For the records below, print the lines from the line with "The change issues some" through the line with "of their own." exactly as written; include both end lines and exclude the rest.

» Data excerpts
────────
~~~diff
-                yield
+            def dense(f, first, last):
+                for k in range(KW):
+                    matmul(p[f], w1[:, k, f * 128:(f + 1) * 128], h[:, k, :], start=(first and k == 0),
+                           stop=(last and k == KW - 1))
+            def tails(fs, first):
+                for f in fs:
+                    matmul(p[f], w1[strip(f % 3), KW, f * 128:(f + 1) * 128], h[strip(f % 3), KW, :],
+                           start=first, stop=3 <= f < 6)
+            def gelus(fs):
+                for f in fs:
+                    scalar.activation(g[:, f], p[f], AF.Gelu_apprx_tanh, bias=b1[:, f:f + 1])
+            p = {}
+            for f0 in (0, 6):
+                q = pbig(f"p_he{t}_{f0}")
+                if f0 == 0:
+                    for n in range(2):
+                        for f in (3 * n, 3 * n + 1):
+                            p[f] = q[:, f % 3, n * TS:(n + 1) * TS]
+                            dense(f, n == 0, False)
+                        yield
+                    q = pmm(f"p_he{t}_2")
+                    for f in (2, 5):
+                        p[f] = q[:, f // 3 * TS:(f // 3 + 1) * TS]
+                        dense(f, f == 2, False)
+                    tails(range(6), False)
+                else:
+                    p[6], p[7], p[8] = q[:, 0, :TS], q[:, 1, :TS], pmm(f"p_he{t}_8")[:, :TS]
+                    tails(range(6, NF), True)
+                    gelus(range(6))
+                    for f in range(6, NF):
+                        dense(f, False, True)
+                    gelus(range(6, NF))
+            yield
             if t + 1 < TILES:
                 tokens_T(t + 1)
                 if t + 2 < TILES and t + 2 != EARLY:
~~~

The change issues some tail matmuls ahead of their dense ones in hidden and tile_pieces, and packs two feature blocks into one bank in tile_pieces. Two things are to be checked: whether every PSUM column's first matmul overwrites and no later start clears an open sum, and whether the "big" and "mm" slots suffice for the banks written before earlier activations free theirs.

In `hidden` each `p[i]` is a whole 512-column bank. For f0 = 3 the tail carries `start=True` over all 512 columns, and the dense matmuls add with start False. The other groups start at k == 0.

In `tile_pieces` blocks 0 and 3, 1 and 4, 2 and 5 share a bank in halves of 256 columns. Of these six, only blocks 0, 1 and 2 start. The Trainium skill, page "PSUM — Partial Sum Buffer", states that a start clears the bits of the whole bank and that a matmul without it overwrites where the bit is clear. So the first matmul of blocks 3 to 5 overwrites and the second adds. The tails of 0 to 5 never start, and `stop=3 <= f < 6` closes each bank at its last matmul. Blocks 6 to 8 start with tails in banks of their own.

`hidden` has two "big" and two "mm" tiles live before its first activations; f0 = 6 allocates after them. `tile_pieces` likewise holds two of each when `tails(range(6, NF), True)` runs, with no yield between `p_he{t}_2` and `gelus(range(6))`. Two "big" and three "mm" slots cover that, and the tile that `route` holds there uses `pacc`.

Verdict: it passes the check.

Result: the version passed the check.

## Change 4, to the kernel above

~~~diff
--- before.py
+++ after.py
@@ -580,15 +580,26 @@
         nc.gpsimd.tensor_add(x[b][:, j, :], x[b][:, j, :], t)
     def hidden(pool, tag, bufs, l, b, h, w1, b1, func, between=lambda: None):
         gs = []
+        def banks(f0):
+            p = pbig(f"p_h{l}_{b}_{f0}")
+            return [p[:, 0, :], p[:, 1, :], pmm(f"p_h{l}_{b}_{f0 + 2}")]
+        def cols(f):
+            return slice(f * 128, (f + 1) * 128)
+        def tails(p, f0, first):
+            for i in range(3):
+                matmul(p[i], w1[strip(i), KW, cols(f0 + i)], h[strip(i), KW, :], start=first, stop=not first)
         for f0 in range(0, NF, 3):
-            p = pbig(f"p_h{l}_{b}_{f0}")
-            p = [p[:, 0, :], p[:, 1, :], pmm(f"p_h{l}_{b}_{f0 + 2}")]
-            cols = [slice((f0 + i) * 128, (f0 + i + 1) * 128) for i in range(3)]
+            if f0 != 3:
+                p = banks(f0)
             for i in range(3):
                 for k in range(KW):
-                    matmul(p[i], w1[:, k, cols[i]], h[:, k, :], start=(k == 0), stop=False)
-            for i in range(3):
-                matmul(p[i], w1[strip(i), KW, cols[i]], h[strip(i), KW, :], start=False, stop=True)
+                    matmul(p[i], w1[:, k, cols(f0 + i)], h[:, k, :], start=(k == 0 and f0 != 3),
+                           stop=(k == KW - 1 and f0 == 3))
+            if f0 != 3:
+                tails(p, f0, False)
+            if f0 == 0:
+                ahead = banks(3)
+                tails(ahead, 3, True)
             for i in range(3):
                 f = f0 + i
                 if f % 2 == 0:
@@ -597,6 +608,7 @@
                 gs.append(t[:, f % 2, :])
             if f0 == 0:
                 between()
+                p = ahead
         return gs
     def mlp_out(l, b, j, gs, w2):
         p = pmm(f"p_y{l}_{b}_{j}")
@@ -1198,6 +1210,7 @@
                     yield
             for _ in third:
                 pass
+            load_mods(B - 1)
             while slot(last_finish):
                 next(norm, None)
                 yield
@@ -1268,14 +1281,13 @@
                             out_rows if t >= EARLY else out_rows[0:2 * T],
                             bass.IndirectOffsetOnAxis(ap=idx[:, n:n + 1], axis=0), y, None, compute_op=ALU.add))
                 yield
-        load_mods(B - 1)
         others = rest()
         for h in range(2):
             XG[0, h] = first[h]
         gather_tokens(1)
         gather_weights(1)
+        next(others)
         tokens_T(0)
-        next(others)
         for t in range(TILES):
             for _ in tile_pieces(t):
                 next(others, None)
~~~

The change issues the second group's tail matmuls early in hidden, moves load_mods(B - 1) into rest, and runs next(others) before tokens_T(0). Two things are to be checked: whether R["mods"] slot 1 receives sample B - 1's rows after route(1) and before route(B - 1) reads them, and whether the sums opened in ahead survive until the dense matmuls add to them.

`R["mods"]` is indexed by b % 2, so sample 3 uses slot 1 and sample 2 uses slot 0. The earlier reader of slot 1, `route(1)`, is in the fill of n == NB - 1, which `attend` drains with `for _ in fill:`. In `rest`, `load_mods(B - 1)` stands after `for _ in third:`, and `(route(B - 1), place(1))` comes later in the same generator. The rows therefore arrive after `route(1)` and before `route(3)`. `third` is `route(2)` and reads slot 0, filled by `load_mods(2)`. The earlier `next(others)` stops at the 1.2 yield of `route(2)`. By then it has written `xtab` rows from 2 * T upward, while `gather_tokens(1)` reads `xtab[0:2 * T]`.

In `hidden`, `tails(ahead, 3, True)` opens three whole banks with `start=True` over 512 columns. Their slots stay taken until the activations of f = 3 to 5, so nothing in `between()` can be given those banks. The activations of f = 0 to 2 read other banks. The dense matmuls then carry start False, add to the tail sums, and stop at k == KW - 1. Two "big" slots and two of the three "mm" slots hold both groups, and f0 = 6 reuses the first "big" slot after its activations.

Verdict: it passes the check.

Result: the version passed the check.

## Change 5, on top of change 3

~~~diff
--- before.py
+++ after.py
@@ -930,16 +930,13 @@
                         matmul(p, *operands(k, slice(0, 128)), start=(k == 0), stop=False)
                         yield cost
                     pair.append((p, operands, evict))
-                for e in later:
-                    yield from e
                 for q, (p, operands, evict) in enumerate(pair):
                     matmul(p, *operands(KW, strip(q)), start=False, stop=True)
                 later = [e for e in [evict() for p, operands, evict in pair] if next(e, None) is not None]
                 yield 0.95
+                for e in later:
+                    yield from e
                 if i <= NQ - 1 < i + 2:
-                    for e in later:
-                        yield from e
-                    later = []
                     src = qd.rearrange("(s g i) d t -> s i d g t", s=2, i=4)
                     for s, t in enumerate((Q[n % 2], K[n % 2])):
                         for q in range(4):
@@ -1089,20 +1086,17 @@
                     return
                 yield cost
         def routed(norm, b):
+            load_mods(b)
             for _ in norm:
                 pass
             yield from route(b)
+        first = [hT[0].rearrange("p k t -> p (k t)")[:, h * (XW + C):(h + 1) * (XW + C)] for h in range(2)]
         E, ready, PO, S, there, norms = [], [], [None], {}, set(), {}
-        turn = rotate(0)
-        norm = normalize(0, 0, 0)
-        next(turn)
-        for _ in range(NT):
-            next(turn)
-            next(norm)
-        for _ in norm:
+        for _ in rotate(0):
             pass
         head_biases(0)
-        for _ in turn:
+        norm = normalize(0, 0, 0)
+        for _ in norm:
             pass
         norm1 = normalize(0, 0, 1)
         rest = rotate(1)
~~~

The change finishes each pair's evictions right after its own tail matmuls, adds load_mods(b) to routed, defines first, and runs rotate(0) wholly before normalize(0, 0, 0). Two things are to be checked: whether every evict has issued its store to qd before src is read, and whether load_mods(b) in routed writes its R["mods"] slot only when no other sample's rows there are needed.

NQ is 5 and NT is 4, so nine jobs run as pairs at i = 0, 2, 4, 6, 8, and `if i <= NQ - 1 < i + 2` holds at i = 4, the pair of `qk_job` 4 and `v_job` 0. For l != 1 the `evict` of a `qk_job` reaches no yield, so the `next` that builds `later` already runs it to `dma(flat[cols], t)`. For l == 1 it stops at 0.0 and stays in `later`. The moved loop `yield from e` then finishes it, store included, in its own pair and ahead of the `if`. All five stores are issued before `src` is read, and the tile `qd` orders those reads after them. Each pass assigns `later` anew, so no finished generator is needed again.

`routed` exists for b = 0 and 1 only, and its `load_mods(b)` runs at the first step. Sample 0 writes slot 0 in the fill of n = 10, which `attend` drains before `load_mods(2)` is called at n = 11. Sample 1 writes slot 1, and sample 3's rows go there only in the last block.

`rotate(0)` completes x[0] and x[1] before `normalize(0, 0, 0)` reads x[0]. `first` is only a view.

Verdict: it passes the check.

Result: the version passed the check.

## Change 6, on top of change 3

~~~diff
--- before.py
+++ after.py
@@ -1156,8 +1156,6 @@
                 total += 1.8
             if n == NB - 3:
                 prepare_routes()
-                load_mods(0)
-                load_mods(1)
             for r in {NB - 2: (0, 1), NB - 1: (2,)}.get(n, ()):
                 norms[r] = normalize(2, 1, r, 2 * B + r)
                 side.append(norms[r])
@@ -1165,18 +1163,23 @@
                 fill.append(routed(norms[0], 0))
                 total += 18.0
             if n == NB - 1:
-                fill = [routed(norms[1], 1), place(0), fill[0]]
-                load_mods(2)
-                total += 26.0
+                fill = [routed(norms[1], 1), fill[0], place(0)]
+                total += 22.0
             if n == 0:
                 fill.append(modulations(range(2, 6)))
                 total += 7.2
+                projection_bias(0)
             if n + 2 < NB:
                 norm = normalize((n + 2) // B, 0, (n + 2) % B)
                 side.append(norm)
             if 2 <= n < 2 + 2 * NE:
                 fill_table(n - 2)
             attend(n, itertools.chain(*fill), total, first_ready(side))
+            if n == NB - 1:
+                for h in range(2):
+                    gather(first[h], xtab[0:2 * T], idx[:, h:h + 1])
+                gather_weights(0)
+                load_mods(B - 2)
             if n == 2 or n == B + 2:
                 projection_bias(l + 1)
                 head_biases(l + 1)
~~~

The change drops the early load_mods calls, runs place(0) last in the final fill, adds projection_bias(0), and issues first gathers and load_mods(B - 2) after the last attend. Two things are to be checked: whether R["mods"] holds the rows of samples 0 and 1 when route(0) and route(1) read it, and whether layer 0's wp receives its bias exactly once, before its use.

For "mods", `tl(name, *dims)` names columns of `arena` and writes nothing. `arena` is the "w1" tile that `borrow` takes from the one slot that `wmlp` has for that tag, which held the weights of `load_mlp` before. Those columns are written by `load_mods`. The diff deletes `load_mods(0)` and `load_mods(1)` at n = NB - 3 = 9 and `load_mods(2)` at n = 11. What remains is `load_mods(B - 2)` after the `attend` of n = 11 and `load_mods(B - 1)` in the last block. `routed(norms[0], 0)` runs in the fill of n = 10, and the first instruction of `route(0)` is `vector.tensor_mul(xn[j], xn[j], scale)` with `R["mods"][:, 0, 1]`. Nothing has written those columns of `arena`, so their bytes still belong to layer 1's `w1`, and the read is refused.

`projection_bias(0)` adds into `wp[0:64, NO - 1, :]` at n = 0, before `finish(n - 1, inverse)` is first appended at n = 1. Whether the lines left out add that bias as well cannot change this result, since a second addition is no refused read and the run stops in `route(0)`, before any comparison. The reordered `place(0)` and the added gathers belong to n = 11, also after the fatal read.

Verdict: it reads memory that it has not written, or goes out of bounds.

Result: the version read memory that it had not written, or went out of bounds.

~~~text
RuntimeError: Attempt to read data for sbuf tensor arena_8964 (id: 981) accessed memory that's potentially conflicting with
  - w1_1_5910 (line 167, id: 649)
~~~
────────
» Exercise output
The change issues some tail matmuls ahead of their dense ones in hidden and tile_pieces, and packs two feature blocks into one bank in tile_pieces. Two things are to be checked: whether every PSUM column's first matmul overwrites and no later start clears an open sum, and whether the "big" and "mm" slots suffice for the banks written before earlier activations free theirs.

In `hidden` each `p[i]` is a whole 512-column bank. For f0 = 3 the tail carries `start=True` over all 512 columns, and the dense matmuls add with start False. The other groups start at k == 0.

In `tile_pieces` blocks 0 and 3, 1 and 4, 2 and 5 share a bank in halves of 256 columns. Of these six, only blocks 0, 1 and 2 start. The Trainium skill, page "PSUM — Partial Sum Buffer", states that a start clears the bits of the whole bank and that a matmul without it overwrites where the bit is clear. So the first matmul of blocks 3 to 5 overwrites and the second adds. The tails of 0 to 5 never start, and `stop=3 <= f < 6` closes each bank at its last matmul. Blocks 6 to 8 start with tails in banks of their own.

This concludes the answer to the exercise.